• Material for the task:

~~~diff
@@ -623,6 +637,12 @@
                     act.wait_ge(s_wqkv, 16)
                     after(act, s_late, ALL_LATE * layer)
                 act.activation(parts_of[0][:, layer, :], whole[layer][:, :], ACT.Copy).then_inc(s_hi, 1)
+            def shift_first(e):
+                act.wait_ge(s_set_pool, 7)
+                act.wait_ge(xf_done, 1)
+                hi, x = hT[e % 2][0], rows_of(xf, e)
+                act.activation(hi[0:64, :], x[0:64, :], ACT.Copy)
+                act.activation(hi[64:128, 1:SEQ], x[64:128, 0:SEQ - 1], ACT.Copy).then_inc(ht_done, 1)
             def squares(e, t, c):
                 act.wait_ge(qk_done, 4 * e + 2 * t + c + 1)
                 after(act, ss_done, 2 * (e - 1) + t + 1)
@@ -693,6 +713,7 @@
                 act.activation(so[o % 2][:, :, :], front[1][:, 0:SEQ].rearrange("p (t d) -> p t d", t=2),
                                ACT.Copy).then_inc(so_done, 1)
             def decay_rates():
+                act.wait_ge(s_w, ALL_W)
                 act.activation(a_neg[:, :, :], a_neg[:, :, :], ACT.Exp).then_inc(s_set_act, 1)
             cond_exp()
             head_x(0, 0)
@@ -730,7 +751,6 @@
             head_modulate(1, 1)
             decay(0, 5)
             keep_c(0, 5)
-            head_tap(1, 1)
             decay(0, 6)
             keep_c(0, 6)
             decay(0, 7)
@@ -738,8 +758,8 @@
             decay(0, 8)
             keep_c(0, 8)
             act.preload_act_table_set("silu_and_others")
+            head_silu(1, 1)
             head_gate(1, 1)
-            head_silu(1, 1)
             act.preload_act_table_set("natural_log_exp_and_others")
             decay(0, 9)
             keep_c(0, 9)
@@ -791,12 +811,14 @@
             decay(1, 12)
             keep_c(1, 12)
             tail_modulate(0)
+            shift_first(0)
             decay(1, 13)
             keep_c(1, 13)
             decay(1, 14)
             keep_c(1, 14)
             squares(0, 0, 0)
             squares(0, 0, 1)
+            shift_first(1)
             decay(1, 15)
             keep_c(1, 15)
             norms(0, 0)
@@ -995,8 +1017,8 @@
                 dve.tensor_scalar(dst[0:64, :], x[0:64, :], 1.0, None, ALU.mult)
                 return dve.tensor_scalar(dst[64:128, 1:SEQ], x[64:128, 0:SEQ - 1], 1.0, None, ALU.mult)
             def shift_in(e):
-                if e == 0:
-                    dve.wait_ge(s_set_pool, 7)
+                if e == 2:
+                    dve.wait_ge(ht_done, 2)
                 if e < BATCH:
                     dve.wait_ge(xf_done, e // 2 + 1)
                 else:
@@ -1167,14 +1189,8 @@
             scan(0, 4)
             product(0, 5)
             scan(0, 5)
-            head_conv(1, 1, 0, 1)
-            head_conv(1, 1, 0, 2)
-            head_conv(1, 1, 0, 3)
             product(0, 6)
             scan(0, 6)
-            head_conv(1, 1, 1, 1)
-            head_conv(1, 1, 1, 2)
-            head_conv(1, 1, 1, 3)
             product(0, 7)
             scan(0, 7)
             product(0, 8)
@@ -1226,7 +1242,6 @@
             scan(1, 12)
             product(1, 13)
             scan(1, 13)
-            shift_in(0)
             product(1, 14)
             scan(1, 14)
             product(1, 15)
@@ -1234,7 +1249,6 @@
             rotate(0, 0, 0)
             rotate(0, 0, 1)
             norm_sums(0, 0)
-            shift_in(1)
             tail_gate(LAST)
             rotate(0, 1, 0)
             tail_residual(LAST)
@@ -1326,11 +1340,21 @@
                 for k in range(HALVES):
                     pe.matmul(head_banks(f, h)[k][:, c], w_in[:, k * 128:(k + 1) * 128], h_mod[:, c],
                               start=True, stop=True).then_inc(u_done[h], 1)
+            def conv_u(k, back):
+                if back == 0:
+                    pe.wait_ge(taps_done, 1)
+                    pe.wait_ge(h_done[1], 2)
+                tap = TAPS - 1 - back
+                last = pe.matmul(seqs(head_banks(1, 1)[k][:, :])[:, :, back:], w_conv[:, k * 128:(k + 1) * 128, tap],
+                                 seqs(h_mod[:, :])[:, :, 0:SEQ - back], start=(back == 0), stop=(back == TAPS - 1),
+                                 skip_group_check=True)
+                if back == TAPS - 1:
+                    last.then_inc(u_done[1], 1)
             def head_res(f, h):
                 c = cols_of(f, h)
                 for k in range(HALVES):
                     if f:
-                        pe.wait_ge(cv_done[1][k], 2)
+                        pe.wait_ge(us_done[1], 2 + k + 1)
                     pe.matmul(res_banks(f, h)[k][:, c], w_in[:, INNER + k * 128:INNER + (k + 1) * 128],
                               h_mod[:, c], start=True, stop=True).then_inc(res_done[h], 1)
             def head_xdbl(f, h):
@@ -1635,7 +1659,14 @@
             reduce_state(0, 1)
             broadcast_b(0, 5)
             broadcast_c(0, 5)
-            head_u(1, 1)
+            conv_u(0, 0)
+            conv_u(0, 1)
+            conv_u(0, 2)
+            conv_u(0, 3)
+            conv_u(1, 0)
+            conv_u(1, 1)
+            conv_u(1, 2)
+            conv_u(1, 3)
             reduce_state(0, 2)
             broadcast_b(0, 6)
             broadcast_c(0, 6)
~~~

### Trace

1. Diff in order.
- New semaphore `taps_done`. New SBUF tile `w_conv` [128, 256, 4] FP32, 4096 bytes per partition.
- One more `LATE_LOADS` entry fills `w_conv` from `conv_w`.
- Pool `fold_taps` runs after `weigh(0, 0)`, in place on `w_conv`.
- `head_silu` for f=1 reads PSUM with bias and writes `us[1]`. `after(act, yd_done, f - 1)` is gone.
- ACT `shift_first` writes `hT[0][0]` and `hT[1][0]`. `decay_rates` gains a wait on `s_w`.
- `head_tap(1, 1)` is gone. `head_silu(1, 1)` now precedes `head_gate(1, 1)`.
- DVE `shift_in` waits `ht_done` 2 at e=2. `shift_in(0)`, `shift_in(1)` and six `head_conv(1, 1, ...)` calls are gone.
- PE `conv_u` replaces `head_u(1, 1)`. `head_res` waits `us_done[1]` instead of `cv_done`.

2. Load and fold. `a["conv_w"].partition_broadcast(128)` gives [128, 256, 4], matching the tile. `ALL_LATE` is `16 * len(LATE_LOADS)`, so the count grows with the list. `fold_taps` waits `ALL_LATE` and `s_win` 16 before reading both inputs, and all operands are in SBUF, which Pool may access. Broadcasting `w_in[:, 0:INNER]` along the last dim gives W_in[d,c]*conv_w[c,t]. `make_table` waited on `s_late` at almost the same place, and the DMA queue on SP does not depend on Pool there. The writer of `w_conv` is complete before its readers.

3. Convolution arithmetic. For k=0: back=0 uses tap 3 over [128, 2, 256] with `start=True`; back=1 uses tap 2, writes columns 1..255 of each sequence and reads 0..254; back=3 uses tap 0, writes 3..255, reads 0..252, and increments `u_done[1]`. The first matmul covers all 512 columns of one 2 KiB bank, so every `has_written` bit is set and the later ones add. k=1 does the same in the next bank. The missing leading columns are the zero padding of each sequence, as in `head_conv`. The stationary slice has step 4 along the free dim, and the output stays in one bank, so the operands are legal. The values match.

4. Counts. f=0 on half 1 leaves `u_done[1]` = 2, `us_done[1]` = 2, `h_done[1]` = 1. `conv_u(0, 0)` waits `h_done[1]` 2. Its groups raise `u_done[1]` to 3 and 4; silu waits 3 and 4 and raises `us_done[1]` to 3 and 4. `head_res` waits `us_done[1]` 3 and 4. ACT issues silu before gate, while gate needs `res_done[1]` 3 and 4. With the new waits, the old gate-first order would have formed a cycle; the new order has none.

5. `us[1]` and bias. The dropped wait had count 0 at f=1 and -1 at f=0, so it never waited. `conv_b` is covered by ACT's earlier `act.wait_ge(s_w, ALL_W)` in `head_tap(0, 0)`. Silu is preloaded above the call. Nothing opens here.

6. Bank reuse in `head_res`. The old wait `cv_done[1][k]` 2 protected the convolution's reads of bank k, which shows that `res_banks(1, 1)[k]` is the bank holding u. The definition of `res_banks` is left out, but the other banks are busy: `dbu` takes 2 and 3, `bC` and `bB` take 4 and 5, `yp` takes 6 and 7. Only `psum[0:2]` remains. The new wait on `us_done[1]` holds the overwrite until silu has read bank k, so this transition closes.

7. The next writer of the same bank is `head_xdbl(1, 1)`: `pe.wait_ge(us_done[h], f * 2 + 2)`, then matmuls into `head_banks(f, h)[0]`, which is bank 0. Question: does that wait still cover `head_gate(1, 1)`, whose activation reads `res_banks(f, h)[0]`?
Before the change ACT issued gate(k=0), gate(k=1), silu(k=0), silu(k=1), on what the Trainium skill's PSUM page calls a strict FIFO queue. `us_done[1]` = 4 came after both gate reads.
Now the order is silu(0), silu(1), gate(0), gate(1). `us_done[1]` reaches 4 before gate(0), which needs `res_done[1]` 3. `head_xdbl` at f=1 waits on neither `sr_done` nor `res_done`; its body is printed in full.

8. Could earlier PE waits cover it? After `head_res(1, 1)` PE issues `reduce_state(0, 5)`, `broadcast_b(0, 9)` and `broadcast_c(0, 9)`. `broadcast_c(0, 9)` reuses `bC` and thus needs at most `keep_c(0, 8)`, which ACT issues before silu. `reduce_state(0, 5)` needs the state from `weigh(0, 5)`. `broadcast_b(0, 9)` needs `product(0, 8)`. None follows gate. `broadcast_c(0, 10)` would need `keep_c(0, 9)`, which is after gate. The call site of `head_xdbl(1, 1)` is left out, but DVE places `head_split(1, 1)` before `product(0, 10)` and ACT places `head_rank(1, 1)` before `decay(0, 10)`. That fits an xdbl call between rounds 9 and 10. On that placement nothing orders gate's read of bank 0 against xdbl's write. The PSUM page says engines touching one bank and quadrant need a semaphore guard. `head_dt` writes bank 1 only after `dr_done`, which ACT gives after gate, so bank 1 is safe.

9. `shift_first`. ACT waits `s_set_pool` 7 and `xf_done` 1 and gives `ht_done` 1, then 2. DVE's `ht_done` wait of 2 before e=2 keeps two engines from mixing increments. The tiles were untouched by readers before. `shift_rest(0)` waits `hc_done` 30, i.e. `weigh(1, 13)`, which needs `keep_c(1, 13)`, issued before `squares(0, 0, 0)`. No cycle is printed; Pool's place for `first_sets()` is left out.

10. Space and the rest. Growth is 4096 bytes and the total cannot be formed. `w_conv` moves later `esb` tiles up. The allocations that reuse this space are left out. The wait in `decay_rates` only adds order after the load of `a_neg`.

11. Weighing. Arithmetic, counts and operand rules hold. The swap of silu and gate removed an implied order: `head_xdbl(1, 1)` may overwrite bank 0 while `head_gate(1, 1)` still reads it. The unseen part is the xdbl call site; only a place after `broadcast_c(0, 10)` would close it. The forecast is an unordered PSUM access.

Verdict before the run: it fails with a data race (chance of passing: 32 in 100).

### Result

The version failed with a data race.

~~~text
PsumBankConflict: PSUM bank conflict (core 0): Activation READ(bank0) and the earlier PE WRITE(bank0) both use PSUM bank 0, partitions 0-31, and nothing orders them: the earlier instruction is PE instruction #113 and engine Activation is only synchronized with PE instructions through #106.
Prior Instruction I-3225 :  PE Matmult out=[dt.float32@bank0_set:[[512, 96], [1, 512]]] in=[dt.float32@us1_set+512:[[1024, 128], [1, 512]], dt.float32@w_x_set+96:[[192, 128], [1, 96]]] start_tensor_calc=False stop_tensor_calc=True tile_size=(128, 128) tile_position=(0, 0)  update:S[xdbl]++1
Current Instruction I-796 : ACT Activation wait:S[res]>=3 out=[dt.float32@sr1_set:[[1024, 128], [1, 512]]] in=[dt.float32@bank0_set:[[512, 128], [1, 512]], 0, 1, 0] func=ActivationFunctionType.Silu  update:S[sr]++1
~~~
==
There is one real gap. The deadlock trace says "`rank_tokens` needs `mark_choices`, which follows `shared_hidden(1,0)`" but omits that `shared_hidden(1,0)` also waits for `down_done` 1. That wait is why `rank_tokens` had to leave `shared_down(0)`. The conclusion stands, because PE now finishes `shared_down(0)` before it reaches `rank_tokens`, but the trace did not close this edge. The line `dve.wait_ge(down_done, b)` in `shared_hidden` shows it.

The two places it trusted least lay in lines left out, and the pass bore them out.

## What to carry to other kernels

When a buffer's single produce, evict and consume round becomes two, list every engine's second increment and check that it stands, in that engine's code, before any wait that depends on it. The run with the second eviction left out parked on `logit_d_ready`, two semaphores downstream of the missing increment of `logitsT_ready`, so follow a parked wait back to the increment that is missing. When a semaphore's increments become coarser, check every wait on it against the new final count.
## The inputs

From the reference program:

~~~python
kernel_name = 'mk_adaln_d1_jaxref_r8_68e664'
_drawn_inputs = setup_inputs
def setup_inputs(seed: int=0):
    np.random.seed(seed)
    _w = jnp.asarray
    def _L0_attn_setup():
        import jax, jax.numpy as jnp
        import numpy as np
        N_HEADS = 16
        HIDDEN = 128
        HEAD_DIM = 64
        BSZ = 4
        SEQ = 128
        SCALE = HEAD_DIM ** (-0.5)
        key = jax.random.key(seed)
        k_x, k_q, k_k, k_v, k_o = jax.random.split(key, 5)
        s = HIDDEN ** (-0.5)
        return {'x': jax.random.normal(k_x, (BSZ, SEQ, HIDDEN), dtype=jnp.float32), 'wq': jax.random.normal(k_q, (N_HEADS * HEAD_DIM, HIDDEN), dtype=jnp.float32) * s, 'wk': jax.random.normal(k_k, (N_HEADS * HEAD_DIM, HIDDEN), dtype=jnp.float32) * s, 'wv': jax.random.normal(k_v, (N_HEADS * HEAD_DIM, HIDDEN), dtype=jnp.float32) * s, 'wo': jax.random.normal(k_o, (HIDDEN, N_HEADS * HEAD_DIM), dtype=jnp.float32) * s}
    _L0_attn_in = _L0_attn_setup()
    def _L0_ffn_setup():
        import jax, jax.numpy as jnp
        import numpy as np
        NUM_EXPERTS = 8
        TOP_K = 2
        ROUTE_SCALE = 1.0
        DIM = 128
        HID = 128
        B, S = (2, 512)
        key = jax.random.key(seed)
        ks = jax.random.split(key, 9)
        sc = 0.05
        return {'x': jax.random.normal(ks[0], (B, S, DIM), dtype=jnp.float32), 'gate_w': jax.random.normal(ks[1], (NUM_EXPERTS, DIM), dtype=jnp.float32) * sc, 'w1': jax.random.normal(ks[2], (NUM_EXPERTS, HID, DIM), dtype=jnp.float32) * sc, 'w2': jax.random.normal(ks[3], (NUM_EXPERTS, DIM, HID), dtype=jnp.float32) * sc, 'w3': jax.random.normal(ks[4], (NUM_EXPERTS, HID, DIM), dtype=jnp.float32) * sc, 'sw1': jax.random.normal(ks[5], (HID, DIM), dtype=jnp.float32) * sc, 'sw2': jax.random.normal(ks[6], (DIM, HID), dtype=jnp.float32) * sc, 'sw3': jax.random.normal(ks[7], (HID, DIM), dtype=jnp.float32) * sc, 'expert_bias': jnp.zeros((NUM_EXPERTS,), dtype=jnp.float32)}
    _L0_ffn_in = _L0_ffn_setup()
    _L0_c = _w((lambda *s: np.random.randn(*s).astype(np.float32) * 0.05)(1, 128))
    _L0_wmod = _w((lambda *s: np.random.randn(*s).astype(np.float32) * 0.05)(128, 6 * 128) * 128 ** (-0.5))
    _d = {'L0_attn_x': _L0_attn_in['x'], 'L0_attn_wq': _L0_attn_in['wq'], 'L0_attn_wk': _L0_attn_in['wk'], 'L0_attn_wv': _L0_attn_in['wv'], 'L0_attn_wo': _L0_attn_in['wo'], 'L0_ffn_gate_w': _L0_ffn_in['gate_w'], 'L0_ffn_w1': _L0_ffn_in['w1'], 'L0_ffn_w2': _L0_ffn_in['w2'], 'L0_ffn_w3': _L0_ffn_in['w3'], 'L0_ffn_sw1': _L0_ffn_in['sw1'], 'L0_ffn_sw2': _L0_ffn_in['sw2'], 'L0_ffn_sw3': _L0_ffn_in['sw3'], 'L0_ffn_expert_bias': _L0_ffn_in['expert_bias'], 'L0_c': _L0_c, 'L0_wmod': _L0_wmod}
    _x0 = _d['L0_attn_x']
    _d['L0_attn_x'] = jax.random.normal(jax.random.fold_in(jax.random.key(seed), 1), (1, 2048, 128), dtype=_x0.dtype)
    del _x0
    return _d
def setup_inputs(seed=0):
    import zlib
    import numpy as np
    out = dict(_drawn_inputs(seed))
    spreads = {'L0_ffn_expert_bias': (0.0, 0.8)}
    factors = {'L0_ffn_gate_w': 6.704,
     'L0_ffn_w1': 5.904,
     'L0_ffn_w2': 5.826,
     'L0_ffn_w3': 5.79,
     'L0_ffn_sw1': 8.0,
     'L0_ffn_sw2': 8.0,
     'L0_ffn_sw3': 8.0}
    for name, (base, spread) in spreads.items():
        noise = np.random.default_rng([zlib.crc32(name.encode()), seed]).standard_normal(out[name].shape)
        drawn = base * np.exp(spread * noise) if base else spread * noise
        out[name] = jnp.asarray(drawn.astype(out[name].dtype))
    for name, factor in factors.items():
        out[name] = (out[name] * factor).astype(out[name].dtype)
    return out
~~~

• Exercise objective: Output exactly the lines of the material above from the one containing "Before the change" up to and including the one containing "Now the order".

• Exercise result:
Before the change ACT issued gate(k=0), gate(k=1), silu(k=0), silu(k=1), on what the Trainium skill's PSUM page calls a strict FIFO queue. `us_done[1]` = 4 came after both gate reads.
Now the order is silu(0), silu(1), gate(0), gate(1). `us_done[1]` reaches 4 before gate(0), which needs `res_done[1]` 3. `head_xdbl` at f=1 waits on neither `sr_done` nor `res_done`; its body is printed in full.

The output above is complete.